4-2-3-1, 4-1-4-1, 4-3-3, zuletzt auch im 4-4-2: Hertha will unberechenbar für die Gegner bleiben. Bei aller Flexibilität ist Dardais Spielidee klar zu erkennen: Spielkontrolle, Ballbesitz, Kurzpass-Spiel. Die Mannschaft, die unter dem Ungarn wenige Gegentore kassiert (40 in jetzt 40 Spielen), hat in dieser Saison ihr Spiel mit Ball grundlegend verbessert. Für mehr Gefahr im Umschaltspiel fehlt es dem Kader an Tempo. Dardai weiß das – und will in der anstehenden Sommer-Transferperiode den Fokus darauf richten.

Konstanz:

Die Hinrunde verlief beinahe sensationell konstant, Hertha brach nie ein und antwortete auf jede Niederlage im folgenden Spiel mit einem Sieg. In der Rückrunden-Tabelle liegt Hertha aktuell auf Platz elf – mit zehn Punkten aus acht Spielen. Das Team hat zuletzt etwas an Punch eingebüßt (sieben Rückrunden-Tore, in vier der acht Spiele torlos) – was auch am Formtief einiger Leistungsträger (Darida, Lustenberger) liegt. Dennoch sprangen in der englischen Woche zuletzt bei drei Spielen zwei Siege heraus. Ibisevic sagte im Januar dem kicker: "Alle warten darauf, dass wir einbrechen." Bislang ist das nicht passiert.

Fans:

Im Top-Spiel gegen Schalke rechnet Hertha am Freitagabend mit etwa 50.000 Zuschauern – das illustriert ein Problem, das den Klub seit Jahren beschäftigt: Das riesige und eher unwirtliche Olympiastadion vollzubekommen, ist auch in sportlichen Erfolgsphasen eine permanente Herausforderung. Das liegt am breiten Angebots-Spektrum, das die Hauptstadt sonst noch zu bieten hat – aber auch am eher spröden Charme der traditionsreichen Spielstätte und einigen Enttäuschungen, die der Klub seinen Fans in den vergangenen Jahren (Abstiege 2010, 2012) zugemutet hat. Immerhin: Die Mitgliederzahl (inzwischen knapp 33.000) ist in den vergangenen Jahren immens gestiegen.

Fazit:

Herthas Saisonziel, der Klassenerhalt, ist längst unter Dach und Fach.

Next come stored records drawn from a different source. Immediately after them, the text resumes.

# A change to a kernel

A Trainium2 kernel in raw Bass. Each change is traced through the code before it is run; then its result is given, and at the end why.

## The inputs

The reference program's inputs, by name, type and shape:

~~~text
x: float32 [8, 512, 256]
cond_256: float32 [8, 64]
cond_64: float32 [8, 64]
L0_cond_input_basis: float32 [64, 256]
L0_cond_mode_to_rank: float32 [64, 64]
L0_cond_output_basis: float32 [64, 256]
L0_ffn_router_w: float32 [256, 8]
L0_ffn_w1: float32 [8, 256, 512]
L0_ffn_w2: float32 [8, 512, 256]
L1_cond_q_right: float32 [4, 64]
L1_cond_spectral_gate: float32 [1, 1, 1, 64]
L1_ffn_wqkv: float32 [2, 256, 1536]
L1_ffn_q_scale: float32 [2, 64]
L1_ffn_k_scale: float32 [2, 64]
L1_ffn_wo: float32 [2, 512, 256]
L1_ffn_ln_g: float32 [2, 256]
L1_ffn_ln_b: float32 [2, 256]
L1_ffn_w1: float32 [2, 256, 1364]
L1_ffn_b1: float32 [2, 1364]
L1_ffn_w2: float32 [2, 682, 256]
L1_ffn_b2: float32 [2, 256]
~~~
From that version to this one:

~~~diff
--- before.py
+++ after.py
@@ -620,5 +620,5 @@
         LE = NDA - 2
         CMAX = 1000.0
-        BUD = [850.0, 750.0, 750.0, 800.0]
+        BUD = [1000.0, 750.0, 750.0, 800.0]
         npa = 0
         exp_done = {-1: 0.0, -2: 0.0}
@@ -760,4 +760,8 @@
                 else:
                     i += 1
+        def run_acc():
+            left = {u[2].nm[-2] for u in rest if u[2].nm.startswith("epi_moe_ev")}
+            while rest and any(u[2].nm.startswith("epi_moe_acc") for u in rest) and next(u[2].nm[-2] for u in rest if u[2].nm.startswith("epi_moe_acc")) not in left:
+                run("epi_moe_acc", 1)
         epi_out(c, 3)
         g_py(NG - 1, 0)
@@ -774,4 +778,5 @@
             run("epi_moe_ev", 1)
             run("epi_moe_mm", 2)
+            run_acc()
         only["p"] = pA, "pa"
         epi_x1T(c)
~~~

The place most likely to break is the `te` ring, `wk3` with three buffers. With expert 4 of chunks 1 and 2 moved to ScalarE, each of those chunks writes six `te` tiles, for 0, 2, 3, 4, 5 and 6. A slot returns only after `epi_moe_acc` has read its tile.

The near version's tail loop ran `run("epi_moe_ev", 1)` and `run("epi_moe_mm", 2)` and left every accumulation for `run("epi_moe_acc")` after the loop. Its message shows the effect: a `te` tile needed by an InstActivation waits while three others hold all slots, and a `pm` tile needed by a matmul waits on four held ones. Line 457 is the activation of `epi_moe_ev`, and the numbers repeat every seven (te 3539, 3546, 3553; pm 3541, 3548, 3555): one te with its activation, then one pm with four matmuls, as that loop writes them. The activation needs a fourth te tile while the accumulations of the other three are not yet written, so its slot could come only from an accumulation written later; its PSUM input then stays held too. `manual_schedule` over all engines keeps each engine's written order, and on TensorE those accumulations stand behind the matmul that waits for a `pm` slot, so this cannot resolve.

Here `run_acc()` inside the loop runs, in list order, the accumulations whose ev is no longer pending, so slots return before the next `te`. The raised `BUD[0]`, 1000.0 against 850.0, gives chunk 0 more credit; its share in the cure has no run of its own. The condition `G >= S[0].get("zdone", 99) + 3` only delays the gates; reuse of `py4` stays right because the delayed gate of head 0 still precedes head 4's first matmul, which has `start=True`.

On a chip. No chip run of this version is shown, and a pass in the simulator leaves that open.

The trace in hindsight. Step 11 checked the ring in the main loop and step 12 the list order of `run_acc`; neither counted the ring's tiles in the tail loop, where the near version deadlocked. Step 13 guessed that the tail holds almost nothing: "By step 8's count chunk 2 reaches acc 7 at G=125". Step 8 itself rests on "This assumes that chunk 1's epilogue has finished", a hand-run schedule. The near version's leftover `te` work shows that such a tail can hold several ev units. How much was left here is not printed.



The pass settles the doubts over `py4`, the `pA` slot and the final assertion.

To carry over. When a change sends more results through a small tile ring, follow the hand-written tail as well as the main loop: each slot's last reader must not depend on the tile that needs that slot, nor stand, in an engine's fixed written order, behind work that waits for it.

Falls die Mitbewerber weiter schwächeln und Hertha offensiv wieder etwas zulegt, ist in dieser Saison Platz drei oder vier durchaus möglich – auch wenn Budget und Kaderstärke dem nicht entsprechen. Die Berliner flogen lange unter dem Radar der Konkurrenz. Inzwischen werden sie von allen ernstgenommen. Trotz des Understatements: Dardais Mannschaft will ihre bislang so starke Saison krönen – mit dem Einzug ins Pokalfinale und einer Top-Platzierung in der Liga.